Scott: Absolutely no sense at all, Keith. After hopeful re-openings post-vaccine, it’s looking again like movie theaters are sputtering and studios are bumping major titles, now into 2022, which creates a vicious cycle that’s feeling like deja vu.
To get back to this question of value, though, I think we’re far from stabilizing to a point where moviegoers can anticipate what we should expect to pay for a given experience. We’re used to a system where the cost of going to theaters or renting a movie falls within a predictable range—if you’re in Chicago, as we are, maybe $12 for a ticket and $4 for a digital rental—and we’re seeing nothing like that emerge yet.Some of that has to do with distributors, like the rest of us, trying to adjust to a rapidly changing market and settling on the price points that will net them the most money. When Never Rarely Sometimes Always popped up for a $20 rental less than a month into the shutdown, my instinct told me that price would do the film a disservice, even though its true worth as an artistic achievement far exceeded other Universal films that seemed fair at the same cost.

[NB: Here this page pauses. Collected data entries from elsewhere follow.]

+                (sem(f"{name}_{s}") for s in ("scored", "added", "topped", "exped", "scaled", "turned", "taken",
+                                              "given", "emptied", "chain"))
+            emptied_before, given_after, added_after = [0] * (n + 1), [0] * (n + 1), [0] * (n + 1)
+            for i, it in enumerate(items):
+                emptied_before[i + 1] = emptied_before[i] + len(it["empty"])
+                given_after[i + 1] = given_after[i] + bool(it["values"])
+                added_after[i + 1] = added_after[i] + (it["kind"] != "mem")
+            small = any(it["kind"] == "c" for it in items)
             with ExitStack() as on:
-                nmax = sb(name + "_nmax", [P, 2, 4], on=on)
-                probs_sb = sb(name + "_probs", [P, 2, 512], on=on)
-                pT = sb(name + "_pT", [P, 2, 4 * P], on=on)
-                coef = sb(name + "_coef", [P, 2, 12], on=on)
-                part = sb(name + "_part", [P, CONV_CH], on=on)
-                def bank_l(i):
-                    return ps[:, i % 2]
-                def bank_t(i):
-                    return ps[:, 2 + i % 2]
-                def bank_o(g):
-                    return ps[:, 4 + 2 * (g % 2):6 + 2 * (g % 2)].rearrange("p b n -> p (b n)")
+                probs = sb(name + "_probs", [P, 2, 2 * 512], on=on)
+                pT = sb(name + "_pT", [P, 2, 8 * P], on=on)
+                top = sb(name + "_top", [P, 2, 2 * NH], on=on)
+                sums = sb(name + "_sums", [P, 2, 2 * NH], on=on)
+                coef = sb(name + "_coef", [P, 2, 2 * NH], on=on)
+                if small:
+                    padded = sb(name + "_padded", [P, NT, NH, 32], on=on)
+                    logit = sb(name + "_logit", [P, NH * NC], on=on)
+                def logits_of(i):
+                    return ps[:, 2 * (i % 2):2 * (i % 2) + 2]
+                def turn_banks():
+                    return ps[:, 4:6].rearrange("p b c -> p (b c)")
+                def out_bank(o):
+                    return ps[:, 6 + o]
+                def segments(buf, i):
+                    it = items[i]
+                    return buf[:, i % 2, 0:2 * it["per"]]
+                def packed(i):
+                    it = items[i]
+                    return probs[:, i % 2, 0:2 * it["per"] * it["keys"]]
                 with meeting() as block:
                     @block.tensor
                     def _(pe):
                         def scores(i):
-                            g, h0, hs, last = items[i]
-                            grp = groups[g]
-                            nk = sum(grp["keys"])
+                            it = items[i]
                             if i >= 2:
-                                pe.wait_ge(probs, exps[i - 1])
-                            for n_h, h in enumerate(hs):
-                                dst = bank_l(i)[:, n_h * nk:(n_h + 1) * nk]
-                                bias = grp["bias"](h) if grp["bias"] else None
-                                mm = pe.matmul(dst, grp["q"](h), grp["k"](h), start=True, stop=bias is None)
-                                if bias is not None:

Not only are the costs up in the air, but the motive behind those costs isn’t always the same. Warner Brothers seems fully committed to weakening its theatrical take —lotta empty seats at those Reminiscence screenings—because they want those monthly subscriptions to HBO Max. Ditto Paramount +, which is heaping its most embarrassing misfires to its “mountain of entertainment.” Over at Disney +, the pricing of Pixar animated movies like Soul (free with subscription) and a Disney animated movie like Raya and the Last Dragon ($30 with subscription) feels like a corporate civil war being played out in front of us. How must Pixar, the most celebrated brand in animation, feel about being that undervalued? And, more pertinently to us, the non-shareholders who just want to watch movies, what are these movies worth?
This feels like the beginning of a long and ongoing conversation, so I’ll end my say here. Any final thoughts?
Keith: We’re at a turning point, and I don’t know which way we’re going to turn. My preference would be for a healthy theatrical market that will allow films to enjoy rich afterlives at home, but that feels like looking backwards, possibly clouded by nostalgia. So I guess my main hope is that the world of movies stays lively and theaters play a role in that.
We may have uncorked the bottle when it comes to big movies reaching streaming services simultaneously with their theatrical appearances. But maybe we can find ways to live with what we’ve uncorked that don’t end up hurting films and doesn't leave us regretting the nights at the movies we denied ourselves.
I still really, really want to see FIRST COW in a theater. I'm not sure what streaming distribution deal is behind it, but unlike most A24 stuff it never popped up on Netflix, and now the only streaming options are buying a digital copy or subscribing to Showtime. I know, I know, just suck it up and buy the blu-ray, but I'm still bummed that of all the films who's releases got cut short or moved around last year, this one seemed to fall through the cracks the most.
I'm beside myself with excitement to see DUNE, but that excitement is hugely tempered by a reluctance to visit a cinema and sit in a (probably poorly ventilated) room with maybe hundreds of people, most of whom won't be wearing masks, and I just don't see that situation changing particularly soon. Which means that if I do get the chance to pay to stream it at home (I'm in the UK, so no HBO Max here) I'll do that, just to support the artist and make myself feel good about spending my 20 quid to "save cinema", but would that experience have the same "value" as spending 20 pounds to see it as intended, with an audience and on the big screen? I honestly don't know!